Each line in the listing below that contains "whole" should be returned.

══════════

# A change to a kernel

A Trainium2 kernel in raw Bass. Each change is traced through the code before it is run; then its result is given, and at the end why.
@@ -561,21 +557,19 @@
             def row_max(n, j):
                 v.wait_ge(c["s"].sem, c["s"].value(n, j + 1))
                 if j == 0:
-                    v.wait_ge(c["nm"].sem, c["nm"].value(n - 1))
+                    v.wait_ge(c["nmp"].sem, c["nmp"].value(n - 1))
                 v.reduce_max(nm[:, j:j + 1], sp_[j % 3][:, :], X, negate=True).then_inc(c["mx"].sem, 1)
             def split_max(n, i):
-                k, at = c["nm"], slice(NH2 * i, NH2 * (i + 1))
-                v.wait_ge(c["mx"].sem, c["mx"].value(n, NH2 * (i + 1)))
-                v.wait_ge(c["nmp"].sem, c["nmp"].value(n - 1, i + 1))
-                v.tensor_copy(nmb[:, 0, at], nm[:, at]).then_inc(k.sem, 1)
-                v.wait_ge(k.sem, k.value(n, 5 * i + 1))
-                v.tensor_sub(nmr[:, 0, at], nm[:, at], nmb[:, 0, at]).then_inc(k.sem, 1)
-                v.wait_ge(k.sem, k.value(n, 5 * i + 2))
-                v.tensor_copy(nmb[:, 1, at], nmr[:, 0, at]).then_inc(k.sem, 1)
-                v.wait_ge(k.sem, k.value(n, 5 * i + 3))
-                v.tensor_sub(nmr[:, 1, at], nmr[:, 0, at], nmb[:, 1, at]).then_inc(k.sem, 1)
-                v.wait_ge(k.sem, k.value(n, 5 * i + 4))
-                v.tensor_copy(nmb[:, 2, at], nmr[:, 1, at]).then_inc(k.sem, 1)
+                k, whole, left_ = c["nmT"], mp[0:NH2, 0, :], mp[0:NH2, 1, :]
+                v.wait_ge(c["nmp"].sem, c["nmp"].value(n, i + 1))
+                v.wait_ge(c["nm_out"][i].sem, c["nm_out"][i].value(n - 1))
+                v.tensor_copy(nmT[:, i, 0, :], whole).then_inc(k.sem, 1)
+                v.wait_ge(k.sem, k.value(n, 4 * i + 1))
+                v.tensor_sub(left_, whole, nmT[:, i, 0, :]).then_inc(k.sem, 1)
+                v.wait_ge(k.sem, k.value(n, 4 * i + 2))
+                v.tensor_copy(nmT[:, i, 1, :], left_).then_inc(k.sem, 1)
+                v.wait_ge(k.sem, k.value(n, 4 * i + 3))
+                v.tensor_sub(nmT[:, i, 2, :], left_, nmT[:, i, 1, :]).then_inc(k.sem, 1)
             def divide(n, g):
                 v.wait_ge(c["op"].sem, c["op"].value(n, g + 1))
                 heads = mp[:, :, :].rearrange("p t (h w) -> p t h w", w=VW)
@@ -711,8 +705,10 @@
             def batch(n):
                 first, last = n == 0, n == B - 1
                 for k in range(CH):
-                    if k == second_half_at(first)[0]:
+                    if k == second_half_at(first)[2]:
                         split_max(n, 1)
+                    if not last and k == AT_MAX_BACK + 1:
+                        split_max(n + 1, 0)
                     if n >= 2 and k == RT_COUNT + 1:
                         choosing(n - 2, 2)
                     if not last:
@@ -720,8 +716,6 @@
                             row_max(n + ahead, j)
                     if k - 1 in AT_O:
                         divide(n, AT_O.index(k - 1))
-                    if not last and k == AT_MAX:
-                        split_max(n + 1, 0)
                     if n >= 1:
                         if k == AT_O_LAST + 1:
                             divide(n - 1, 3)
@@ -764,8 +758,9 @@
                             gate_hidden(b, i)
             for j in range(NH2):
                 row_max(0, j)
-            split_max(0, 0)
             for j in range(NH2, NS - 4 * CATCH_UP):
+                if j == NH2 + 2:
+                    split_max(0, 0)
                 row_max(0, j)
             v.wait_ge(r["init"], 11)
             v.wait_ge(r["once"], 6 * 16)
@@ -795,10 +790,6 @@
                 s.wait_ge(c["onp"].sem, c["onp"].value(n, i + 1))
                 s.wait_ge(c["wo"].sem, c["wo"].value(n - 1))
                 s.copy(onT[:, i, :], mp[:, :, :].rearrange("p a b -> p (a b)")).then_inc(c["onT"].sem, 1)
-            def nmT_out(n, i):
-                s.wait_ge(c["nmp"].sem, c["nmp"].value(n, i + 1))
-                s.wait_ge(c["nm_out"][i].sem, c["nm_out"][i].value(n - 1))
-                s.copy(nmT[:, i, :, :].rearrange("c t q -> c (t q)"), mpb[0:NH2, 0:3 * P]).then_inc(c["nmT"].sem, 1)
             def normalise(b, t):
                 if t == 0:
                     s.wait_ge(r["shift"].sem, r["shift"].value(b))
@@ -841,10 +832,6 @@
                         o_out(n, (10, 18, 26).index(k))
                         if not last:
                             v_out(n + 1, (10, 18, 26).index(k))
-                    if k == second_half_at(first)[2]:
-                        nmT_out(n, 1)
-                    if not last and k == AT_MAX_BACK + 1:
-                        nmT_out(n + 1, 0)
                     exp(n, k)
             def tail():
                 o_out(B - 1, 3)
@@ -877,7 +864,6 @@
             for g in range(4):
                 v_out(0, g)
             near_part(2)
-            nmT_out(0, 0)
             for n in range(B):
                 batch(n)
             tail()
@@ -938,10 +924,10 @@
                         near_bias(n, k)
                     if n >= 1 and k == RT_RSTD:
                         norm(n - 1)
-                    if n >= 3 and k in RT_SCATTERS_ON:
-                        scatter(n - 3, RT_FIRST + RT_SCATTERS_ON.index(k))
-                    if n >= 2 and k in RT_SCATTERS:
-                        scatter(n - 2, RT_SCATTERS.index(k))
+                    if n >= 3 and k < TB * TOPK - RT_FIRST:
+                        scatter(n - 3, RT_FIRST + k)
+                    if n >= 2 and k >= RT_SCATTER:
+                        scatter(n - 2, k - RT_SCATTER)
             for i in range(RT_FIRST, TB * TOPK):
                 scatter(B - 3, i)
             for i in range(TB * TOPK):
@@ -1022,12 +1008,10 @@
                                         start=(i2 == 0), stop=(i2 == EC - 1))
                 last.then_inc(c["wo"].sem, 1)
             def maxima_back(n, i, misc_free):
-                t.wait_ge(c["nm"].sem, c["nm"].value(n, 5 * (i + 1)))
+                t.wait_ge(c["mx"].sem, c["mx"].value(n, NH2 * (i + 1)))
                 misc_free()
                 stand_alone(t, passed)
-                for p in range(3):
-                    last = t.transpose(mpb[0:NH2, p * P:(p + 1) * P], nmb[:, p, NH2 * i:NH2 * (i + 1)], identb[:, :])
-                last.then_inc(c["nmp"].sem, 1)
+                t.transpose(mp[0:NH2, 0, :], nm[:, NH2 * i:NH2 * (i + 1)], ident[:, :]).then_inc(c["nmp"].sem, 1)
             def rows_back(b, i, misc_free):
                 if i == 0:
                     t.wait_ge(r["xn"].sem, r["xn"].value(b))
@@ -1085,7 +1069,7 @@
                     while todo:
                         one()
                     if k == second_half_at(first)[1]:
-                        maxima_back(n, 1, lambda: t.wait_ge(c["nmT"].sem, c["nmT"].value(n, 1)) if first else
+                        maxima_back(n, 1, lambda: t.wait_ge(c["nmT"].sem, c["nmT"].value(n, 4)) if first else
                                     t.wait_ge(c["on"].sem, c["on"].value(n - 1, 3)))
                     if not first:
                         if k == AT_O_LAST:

══════════

**Exercise response:**
+                k, whole, left_ = c["nmT"], mp[0:NH2, 0, :], mp[0:NH2, 1, :]
+                v.tensor_copy(nmT[:, i, 0, :], whole).then_inc(k.sem, 1)
+                v.tensor_sub(left_, whole, nmT[:, i, 0, :]).then_inc(k.sem, 1)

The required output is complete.